Fue en su casa de Cambrigde. Había nacido en Oxford el 8 de enero de 1942, el mismo día pero 300 años después de la muerte de Galileo. «Acaso esa casualidad determinó mi interés como explorador del Cosmos», bromeaba. Tenía 76 años y desde 1963 padecía una Esclerosis Lateral Amiotrófica (ELA), enfermedad degenerativa que según los médicos que entonces le diagnosticaron le condenaba a no más de dos años de vida.
Venció al tiempo, vivió 54 años más, y pese a su dramática parálisis y a verse abocado a comunicarse con el mundo a través de un ordenador acoplado a un sintetizador de voz, desveló misterios sobre nuestros orígenes ancestralmente ocultos y abrió a los ojos de los seres humanos algunos de los enigmas cósmicos que habían gravitado desde siempre sobre nuestras frágiles existencias.
Hoy, cuando miramos sobrecogidos hacia la noche del universo sabemos que los agujeros negros forman parte de nuestro pasado y de lo que tiene que venir. Él nos lo dijo e intentó explicar a los que jugamos en el equipo de los neófitos dos de las teorías decisivas de la física contemporánea: la relatividad y la física cuántica.

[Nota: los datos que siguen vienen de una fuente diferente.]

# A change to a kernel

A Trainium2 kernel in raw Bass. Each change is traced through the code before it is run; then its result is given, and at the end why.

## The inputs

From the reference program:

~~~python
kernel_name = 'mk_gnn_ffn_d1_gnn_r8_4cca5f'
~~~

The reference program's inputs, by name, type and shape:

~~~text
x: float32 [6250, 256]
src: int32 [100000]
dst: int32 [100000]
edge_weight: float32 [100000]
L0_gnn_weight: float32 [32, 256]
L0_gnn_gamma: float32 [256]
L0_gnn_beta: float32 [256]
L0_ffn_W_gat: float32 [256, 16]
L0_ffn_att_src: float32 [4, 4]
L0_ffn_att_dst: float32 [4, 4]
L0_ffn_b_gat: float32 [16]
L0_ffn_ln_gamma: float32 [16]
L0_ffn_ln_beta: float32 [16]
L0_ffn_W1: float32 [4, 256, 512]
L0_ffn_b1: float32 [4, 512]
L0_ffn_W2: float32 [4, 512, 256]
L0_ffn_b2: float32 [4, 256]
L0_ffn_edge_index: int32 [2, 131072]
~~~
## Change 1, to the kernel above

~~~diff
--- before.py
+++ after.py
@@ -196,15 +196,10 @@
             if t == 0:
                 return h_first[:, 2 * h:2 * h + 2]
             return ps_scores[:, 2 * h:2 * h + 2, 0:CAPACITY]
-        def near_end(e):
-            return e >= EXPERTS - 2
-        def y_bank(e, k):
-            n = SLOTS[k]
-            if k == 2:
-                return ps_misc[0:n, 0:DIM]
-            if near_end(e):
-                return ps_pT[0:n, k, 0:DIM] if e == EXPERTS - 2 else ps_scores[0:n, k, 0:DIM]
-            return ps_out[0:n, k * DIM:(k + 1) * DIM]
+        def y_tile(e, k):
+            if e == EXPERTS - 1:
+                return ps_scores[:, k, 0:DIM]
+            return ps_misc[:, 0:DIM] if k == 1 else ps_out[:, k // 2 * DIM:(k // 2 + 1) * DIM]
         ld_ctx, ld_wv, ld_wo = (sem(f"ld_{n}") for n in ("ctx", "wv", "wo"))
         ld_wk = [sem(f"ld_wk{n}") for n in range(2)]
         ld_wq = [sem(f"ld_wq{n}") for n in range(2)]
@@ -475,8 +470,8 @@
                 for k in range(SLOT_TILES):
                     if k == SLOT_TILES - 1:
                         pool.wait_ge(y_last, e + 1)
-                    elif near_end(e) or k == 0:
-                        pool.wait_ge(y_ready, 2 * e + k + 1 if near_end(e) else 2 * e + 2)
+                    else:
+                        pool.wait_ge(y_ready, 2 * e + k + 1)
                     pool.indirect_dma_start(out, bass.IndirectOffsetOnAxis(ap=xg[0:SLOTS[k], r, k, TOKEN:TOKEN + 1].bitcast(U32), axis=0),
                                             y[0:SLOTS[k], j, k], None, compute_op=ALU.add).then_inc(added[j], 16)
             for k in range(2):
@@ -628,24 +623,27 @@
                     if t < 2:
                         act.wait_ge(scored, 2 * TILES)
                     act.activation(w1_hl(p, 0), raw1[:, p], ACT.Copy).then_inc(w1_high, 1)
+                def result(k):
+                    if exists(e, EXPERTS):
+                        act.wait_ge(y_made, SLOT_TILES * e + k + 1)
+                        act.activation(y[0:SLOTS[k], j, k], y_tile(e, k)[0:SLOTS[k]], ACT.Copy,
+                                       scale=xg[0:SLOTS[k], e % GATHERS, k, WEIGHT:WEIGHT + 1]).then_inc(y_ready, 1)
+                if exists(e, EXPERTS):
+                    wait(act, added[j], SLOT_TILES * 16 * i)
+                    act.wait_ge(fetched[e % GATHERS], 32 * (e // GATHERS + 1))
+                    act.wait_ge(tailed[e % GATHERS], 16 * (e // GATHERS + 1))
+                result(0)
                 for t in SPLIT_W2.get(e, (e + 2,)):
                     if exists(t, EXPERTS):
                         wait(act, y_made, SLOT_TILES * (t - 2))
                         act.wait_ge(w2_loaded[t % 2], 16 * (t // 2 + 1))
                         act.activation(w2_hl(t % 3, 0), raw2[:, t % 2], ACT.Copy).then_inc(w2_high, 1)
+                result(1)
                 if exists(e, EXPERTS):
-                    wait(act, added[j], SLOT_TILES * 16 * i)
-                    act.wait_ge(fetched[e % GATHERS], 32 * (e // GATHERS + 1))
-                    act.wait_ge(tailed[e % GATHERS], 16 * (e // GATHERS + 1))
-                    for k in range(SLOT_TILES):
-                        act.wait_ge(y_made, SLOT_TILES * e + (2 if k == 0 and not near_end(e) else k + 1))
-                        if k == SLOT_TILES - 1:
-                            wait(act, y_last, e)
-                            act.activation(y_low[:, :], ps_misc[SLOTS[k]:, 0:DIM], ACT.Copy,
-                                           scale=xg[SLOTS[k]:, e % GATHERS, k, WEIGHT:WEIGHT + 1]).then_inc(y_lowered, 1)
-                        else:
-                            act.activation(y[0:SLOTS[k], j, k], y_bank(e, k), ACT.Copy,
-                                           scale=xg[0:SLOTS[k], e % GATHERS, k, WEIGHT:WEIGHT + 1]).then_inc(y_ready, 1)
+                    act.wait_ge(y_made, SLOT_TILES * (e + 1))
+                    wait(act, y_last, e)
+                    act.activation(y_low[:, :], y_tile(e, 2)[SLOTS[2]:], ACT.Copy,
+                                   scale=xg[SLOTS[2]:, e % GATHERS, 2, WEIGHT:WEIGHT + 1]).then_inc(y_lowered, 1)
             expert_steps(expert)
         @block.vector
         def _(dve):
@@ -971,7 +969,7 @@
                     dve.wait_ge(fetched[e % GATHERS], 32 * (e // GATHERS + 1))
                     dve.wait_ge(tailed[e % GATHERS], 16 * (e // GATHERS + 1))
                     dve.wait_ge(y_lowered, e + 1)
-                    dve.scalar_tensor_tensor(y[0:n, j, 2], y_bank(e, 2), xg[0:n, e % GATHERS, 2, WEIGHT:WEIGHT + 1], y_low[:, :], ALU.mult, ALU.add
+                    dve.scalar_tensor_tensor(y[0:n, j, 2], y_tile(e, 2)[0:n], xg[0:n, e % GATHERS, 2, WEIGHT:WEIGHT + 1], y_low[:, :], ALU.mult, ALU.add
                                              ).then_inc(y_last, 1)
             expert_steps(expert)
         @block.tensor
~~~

«Mi objetivo es simple: acercarme al conocimiento del universo, por qué es, cómo es y por qué existe». Lo escribió quien suscitó no poca controversia cuando aseguró que en el pasado, «antes de que entendiéramos la ciencia, lo lógico era creer que Dios creó el Universo. Pero ahora la ciencia ofrece una explicación mucho más convincente».
Es obvio que al aire de esas palabras muchos se rasgaron las vestiduras. Como obvio es que nadie, ni aquellos que disienten de modo más enconado con algunas de sus tesis, se atreven a cuestionar que Stephen Hawking, el hombre que luchó y a su modo venció al tiempo, ocupa y ocupará en la historia el lugar de los elegidos.